Return to beloved Adirondacks – Plattsburgh Press Republican

KEENE VALLEY — After experience around the world, Peg Olsen is at work as the new director of the Nature Conservancy’s Adirondack Chapter.

Olsen most recently served as the National Audubon Society’s chief conservation officer and Atlantic Flyway vice president, overseeing 23 state programs, including 46 nature centers, as well as a number of international programs.

Olsen began her conservation career in the Adirondacks by helping to launch the Lake George Land Conservancy, a watershed-based land trust with an office in Bolton Landing.


Her love of the outdoors and sense of adventure were shaped by hiking and paddling in the Adirondacks, where she has spent a lifetime exploring woods and waters.

“I have worked in so many beautiful places in the United States and around the globe, but my heart has always been in the Adirondacks,” she said in a news release.

“This opportunity is allowing me to come home and work in my own back yard.”


She had worked for the Nature Conservancy from 1989 to 2003, holding positions that included Eastern New York Chapter director, overseeing a staff of 17, and Asia Pacific Region deputy director, managing operations with 185 staff across 14 times zones in China, Indonesia, Papua New Guinea, Micronesia, the Solomon Islands, Palau, Australia and the United States.

“Peg brings a wealth of experience and a passion for the Adirondacks to this position,” Stuart F. Gruskin, the Nature Conservancy’s chief conservation and external affairs officer in New York, said in the release.

“As a seasoned conservationist with a global vision, Peg is the perfect person to lead our Adirondack chapter as we work locally and regionally to address the most important environmental challenges of our time.”


Olsen described the Adirondack Park as “a grand experiment in protecting an intact ecosystem while balancing the economic needs of its residents” and said that with climate change, that mission “is more important than ever before.”

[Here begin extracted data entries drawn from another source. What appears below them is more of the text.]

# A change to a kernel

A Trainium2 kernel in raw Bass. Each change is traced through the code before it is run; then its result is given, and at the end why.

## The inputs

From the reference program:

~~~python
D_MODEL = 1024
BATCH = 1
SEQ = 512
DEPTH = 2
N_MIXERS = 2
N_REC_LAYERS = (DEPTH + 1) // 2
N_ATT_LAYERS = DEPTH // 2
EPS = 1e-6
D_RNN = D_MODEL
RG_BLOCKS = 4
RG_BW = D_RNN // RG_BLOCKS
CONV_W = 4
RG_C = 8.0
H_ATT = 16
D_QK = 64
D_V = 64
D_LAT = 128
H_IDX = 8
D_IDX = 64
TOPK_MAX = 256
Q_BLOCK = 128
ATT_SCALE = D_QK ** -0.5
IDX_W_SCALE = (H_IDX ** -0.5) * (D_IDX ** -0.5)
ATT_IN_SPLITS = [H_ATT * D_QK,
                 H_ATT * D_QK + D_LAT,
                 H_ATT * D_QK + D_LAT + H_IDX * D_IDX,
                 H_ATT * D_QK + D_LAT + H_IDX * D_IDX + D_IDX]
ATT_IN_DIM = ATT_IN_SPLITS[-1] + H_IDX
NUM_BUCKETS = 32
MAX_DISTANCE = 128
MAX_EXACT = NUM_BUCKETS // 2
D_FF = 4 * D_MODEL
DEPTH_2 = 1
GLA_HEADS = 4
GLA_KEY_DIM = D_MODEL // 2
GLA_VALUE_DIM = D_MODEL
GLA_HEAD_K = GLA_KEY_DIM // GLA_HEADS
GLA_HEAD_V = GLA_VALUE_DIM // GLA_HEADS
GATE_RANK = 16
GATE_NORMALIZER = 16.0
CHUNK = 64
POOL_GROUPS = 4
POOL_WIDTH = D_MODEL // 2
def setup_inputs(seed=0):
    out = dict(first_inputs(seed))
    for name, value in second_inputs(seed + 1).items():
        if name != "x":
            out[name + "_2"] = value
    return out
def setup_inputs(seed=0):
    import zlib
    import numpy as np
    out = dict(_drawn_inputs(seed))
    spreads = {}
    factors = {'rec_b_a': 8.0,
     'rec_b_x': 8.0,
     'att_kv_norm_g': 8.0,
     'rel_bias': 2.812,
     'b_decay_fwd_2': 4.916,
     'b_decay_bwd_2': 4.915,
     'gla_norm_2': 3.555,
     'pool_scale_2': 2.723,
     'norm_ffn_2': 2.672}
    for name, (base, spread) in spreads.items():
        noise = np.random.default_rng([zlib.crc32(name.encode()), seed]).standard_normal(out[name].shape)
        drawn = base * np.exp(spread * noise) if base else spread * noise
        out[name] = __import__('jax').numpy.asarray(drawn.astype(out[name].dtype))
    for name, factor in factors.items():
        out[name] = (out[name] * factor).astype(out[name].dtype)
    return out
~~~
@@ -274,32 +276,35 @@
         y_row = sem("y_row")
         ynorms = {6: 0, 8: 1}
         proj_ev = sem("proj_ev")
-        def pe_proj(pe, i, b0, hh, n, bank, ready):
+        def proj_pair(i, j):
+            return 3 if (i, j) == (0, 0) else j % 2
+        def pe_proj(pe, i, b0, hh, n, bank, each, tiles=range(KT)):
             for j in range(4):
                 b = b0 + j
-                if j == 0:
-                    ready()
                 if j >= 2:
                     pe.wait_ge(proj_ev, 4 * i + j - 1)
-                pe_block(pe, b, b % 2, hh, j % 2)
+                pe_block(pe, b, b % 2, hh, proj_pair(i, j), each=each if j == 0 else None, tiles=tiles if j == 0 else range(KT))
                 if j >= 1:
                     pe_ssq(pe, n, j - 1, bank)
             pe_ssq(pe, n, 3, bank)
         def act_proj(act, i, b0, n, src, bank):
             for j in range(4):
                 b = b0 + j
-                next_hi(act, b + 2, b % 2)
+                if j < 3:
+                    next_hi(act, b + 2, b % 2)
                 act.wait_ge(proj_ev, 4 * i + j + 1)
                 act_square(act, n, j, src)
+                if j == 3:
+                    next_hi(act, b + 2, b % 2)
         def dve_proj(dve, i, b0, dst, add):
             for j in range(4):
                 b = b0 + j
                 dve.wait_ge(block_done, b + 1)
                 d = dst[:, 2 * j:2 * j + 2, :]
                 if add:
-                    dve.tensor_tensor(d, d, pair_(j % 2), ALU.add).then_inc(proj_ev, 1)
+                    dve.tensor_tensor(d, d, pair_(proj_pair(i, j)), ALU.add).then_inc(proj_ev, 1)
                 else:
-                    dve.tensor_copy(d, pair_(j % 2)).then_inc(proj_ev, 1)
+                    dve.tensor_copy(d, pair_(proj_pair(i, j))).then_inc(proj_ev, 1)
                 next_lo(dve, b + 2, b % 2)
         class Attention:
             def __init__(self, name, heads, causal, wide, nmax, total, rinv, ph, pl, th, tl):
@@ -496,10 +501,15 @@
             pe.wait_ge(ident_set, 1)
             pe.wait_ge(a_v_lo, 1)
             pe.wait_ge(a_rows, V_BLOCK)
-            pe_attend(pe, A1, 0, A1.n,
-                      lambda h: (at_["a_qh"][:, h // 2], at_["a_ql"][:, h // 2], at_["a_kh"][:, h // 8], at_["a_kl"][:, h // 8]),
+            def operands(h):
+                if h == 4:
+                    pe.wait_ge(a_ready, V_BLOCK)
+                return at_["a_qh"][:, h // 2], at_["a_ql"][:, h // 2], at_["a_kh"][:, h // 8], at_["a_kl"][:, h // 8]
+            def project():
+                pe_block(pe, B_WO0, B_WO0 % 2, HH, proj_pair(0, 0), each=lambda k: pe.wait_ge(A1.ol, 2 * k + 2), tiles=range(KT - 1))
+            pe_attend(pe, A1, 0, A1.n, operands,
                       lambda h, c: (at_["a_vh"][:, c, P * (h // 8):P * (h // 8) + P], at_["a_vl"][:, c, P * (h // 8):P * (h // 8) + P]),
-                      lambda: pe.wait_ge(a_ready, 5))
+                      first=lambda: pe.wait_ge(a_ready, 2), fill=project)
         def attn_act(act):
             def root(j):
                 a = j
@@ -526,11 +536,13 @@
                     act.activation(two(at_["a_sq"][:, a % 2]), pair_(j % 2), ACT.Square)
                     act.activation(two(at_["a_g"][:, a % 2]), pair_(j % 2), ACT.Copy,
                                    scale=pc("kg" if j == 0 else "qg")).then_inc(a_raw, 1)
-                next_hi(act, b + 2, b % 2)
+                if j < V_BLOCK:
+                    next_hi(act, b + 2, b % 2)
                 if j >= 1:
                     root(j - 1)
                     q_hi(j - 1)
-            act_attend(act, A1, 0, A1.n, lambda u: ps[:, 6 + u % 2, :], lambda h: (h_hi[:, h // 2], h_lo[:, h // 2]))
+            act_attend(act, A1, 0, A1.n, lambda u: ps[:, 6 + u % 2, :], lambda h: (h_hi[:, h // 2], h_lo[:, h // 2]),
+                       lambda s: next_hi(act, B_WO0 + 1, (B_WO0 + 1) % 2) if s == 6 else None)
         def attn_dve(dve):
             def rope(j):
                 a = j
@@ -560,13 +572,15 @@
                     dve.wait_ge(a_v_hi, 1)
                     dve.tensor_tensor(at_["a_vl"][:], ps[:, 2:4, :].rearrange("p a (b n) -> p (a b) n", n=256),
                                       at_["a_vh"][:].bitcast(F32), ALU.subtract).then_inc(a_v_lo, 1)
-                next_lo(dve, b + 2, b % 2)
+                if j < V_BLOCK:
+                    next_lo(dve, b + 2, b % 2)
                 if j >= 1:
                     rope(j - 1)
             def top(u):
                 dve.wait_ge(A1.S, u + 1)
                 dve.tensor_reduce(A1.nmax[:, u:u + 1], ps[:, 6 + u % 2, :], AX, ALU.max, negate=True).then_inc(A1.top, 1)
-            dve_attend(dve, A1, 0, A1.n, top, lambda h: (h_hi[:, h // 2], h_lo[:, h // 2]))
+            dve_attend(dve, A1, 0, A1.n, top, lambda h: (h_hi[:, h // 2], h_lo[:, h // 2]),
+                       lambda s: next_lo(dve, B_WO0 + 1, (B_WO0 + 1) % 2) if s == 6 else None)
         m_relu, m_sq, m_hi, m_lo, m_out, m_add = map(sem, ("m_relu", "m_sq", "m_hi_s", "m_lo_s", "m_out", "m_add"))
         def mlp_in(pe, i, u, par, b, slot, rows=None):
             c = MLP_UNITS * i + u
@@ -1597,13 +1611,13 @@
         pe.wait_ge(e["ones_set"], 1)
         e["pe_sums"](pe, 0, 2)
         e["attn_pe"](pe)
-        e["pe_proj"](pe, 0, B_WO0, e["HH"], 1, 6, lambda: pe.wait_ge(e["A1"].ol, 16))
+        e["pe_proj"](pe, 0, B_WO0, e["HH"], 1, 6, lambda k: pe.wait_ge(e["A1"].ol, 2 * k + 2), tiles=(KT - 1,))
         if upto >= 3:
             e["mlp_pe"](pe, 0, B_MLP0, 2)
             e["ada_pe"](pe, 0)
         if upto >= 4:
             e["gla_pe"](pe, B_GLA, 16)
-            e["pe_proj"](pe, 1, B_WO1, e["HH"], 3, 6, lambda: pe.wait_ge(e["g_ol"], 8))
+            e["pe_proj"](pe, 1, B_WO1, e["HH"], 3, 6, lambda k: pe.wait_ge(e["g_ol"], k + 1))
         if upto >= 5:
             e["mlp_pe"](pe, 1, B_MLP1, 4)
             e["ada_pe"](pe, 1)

She said she is “thrilled to work for the Nature Conservancy to continue to apply cutting-edge climate science and solutions-oriented approaches to tackle the conservation challenges ahead.”

Sarah Underhill, chair of the Adirondack chapter’s Board of Trustees, said Olsen will “take us to new heights as we continue to expand our conservation strategies in this inspiring landscape where people and nature can thrive.”


The Nature Conservancy has been operating in the Adirondacks since 1971.

It has protected 585,000 acres of land, including Boreas Ponds, Lake Lila and Lyon Mountain, and has established stewardship programs, such as the Adirondack Park Invasive Plant Program.

The agency has collaborated with state, county and local governments, landowners and nonprofits on a number of initiatives.